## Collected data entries
↓↓↓
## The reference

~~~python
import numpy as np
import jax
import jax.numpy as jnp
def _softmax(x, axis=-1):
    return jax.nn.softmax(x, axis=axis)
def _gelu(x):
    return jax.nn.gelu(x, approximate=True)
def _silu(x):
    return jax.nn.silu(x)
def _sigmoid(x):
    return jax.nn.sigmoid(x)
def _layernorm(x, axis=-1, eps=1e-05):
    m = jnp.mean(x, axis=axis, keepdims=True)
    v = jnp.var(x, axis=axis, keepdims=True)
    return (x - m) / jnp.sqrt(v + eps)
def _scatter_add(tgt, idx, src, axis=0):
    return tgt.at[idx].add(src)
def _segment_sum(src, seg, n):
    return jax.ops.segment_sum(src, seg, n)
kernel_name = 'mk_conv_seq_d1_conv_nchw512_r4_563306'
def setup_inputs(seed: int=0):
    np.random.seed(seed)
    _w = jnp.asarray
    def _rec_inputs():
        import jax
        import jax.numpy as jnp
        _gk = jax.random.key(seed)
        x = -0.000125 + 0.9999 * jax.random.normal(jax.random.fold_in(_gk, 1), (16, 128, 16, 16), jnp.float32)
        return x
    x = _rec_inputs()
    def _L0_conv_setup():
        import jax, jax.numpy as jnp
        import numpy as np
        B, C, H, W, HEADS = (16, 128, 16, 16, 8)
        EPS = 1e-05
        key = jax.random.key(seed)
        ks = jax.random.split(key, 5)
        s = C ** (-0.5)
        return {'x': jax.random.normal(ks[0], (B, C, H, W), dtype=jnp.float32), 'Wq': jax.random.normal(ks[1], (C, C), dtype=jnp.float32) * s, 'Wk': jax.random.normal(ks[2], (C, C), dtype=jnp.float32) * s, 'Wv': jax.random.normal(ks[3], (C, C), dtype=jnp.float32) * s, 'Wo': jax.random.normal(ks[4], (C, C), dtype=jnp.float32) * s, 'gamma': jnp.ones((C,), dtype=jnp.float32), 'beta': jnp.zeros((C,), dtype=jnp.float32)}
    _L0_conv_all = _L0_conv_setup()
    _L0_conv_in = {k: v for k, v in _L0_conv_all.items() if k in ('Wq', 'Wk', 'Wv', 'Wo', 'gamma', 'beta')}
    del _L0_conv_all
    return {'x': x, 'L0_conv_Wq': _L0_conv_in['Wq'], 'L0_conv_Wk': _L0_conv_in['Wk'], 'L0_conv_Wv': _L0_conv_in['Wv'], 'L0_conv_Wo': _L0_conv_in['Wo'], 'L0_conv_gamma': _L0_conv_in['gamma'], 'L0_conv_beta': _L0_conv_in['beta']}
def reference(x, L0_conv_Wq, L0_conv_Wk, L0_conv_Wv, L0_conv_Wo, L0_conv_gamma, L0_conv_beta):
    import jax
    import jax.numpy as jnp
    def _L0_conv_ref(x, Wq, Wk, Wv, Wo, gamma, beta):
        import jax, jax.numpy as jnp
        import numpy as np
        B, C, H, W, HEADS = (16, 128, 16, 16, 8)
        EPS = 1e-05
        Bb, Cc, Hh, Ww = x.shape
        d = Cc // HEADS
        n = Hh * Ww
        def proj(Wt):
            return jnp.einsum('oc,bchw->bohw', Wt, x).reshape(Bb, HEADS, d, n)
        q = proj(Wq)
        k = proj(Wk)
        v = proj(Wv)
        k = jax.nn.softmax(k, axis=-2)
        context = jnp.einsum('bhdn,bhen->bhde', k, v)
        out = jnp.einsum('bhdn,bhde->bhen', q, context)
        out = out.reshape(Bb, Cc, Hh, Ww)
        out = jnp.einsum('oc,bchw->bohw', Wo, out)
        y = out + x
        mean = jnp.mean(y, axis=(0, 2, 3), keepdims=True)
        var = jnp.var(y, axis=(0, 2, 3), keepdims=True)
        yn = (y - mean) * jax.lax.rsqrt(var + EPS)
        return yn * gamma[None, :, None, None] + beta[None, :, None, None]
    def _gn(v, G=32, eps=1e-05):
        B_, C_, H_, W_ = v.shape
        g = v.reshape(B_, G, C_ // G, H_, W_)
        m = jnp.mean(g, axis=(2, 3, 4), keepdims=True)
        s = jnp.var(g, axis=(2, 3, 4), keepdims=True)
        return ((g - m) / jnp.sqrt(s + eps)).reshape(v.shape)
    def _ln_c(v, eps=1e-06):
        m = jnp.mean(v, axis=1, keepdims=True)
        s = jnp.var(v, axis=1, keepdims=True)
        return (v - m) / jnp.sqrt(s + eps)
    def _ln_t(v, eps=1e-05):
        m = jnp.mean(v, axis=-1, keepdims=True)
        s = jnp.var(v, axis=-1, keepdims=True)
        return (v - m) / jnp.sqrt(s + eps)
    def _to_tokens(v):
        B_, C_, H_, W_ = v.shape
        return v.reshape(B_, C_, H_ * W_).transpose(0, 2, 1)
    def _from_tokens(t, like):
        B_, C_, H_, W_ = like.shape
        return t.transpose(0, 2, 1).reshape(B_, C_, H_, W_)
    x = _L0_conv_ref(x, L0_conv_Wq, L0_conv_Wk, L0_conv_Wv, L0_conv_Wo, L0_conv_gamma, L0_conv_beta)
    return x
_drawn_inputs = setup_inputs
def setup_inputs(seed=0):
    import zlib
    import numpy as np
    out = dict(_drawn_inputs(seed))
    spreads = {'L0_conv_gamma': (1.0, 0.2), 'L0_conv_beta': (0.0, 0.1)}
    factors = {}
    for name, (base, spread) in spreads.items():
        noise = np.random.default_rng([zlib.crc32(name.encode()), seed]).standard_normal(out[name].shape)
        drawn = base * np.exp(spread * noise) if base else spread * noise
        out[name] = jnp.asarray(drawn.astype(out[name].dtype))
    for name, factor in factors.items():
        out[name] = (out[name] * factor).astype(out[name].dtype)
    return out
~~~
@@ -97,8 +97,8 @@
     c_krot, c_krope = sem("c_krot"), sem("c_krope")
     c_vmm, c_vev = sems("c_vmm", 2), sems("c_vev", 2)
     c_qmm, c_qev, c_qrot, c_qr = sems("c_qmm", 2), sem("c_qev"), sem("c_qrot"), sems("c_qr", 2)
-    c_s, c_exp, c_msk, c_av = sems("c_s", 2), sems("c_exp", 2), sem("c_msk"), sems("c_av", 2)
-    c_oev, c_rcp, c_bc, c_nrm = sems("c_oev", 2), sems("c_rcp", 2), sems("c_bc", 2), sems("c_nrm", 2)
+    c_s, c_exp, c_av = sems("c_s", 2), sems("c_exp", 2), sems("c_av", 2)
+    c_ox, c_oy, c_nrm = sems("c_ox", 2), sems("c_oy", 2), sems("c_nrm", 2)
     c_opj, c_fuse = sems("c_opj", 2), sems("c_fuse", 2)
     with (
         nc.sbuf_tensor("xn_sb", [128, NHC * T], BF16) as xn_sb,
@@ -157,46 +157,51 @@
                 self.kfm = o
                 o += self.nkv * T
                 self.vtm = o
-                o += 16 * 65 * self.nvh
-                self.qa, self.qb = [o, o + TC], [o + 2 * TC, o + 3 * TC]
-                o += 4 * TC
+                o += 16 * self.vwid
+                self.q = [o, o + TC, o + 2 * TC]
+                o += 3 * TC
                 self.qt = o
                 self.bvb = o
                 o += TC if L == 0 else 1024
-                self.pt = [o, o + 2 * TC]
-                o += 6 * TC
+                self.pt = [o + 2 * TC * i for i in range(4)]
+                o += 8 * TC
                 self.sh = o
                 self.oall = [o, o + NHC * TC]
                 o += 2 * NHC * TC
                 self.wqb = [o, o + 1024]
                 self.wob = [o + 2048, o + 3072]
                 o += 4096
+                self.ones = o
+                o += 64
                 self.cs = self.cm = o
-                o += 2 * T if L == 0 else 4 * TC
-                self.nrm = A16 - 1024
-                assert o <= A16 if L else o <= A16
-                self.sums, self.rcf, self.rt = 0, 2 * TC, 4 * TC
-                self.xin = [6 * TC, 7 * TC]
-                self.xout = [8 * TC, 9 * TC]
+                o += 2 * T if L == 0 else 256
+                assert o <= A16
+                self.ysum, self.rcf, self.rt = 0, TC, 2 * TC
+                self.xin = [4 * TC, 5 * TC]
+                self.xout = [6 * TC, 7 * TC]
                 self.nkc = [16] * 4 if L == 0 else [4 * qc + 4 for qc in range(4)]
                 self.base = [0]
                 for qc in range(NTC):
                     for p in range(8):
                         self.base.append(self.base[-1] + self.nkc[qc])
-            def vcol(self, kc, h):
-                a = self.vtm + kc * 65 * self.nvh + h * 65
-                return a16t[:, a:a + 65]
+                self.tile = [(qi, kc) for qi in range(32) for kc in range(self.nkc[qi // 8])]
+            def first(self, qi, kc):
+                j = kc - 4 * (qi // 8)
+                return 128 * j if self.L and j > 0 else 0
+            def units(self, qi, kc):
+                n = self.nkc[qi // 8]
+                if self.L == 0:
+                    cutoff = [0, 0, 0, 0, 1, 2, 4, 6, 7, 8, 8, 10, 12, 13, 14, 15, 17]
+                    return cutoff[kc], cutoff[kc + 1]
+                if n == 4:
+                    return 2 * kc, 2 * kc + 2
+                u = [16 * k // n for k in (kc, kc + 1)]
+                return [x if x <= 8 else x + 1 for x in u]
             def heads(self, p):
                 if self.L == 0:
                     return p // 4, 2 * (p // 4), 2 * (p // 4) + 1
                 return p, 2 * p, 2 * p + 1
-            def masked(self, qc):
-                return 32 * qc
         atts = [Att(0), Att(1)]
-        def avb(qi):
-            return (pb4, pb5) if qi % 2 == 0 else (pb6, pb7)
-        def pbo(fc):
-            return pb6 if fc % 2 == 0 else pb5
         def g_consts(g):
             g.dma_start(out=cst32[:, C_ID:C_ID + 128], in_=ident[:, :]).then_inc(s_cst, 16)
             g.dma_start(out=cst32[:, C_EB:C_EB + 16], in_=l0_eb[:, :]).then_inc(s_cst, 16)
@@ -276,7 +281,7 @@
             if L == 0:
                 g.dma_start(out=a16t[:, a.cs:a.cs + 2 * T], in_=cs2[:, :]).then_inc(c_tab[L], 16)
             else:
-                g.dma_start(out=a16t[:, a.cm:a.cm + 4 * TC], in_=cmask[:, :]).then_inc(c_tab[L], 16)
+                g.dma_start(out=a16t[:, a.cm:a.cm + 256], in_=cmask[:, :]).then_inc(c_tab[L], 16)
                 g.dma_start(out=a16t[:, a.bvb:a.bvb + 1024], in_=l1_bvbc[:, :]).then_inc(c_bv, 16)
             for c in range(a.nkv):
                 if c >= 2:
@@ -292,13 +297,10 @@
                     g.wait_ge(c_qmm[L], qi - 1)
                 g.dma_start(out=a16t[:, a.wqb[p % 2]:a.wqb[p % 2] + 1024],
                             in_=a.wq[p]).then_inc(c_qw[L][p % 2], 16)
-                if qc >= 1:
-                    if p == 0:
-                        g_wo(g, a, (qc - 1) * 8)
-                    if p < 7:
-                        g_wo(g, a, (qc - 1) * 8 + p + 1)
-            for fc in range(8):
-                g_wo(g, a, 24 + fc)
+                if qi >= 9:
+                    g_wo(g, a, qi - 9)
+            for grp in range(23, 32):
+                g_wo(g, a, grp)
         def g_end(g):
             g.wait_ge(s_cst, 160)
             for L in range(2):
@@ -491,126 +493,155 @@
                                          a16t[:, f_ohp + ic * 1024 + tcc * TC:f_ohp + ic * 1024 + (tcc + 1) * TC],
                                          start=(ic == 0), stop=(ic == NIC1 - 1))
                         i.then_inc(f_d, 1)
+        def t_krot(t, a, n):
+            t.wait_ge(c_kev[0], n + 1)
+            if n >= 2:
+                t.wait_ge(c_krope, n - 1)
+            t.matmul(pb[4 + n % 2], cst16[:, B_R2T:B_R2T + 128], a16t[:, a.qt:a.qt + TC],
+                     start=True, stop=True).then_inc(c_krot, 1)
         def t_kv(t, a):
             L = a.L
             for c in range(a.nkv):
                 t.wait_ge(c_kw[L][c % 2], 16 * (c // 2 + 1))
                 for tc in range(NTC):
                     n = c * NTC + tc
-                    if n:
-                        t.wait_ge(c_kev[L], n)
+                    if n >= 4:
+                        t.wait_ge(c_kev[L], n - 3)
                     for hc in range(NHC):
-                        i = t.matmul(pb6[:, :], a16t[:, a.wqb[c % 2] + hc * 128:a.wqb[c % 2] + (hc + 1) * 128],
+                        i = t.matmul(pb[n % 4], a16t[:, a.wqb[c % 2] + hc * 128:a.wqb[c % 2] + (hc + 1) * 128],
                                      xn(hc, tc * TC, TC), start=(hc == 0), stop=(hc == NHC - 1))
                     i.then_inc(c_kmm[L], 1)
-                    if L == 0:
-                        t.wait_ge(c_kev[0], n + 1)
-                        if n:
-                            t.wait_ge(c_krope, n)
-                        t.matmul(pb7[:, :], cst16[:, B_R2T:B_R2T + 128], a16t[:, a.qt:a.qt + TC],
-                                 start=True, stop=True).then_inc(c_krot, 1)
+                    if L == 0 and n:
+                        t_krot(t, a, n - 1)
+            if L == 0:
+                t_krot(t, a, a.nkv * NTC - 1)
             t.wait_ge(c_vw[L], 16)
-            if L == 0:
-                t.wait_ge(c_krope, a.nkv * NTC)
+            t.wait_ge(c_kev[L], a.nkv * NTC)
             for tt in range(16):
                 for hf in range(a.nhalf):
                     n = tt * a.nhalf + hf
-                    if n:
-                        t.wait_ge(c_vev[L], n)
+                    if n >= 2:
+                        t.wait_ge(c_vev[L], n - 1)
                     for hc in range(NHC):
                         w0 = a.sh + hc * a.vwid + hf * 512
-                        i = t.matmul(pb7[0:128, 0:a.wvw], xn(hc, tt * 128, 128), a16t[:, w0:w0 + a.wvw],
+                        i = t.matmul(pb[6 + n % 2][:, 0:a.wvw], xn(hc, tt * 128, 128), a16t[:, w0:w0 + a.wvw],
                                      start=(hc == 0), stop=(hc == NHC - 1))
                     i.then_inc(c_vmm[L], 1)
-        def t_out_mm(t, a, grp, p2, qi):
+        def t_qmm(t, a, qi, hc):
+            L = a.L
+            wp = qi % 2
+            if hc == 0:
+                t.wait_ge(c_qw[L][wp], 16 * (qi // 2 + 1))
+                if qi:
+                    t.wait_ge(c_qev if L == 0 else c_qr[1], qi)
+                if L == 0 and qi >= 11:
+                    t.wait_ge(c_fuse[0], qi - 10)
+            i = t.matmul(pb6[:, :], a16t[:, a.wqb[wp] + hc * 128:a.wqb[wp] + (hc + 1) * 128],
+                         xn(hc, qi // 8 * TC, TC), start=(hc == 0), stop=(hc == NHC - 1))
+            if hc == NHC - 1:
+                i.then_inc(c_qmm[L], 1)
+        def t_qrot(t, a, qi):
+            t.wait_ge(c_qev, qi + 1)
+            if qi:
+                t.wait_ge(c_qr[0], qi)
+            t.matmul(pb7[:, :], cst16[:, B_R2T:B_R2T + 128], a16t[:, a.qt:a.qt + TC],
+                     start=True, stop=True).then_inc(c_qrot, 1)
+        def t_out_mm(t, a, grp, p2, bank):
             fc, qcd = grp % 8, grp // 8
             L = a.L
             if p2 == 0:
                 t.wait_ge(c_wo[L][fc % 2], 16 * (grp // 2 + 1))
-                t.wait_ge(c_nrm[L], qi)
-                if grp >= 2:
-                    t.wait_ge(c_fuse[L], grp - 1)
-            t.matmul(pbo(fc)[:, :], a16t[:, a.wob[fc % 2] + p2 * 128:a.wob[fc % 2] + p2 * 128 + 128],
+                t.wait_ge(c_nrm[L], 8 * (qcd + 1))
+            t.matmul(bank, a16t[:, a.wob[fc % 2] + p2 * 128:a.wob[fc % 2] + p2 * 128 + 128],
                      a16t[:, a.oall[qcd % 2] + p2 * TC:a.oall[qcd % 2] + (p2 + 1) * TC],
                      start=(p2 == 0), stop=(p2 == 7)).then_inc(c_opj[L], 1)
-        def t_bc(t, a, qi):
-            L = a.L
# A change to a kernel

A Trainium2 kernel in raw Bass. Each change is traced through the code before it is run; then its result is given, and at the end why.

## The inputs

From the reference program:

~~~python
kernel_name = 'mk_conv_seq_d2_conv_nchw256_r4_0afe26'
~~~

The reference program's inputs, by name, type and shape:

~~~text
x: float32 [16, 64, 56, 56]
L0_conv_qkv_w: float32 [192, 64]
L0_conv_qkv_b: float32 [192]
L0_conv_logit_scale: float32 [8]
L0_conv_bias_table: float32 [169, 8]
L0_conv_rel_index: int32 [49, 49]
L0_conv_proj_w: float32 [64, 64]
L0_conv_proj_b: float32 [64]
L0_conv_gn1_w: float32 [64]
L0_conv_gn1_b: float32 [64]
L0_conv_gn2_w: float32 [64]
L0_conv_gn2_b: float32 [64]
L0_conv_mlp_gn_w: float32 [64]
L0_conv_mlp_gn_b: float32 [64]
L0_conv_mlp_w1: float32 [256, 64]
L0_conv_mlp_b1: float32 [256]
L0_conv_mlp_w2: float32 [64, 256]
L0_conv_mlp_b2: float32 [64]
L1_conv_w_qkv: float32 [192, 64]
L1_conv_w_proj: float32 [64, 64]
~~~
↑↑↑
## Work item
Each line of the data that holds "bohw" should be reported.

## Result of this exercise
            return jnp.einsum('oc,bchw->bohw', Wt, x).reshape(Bb, HEADS, d, n)
        out = jnp.einsum('oc,bchw->bohw', Wo, out)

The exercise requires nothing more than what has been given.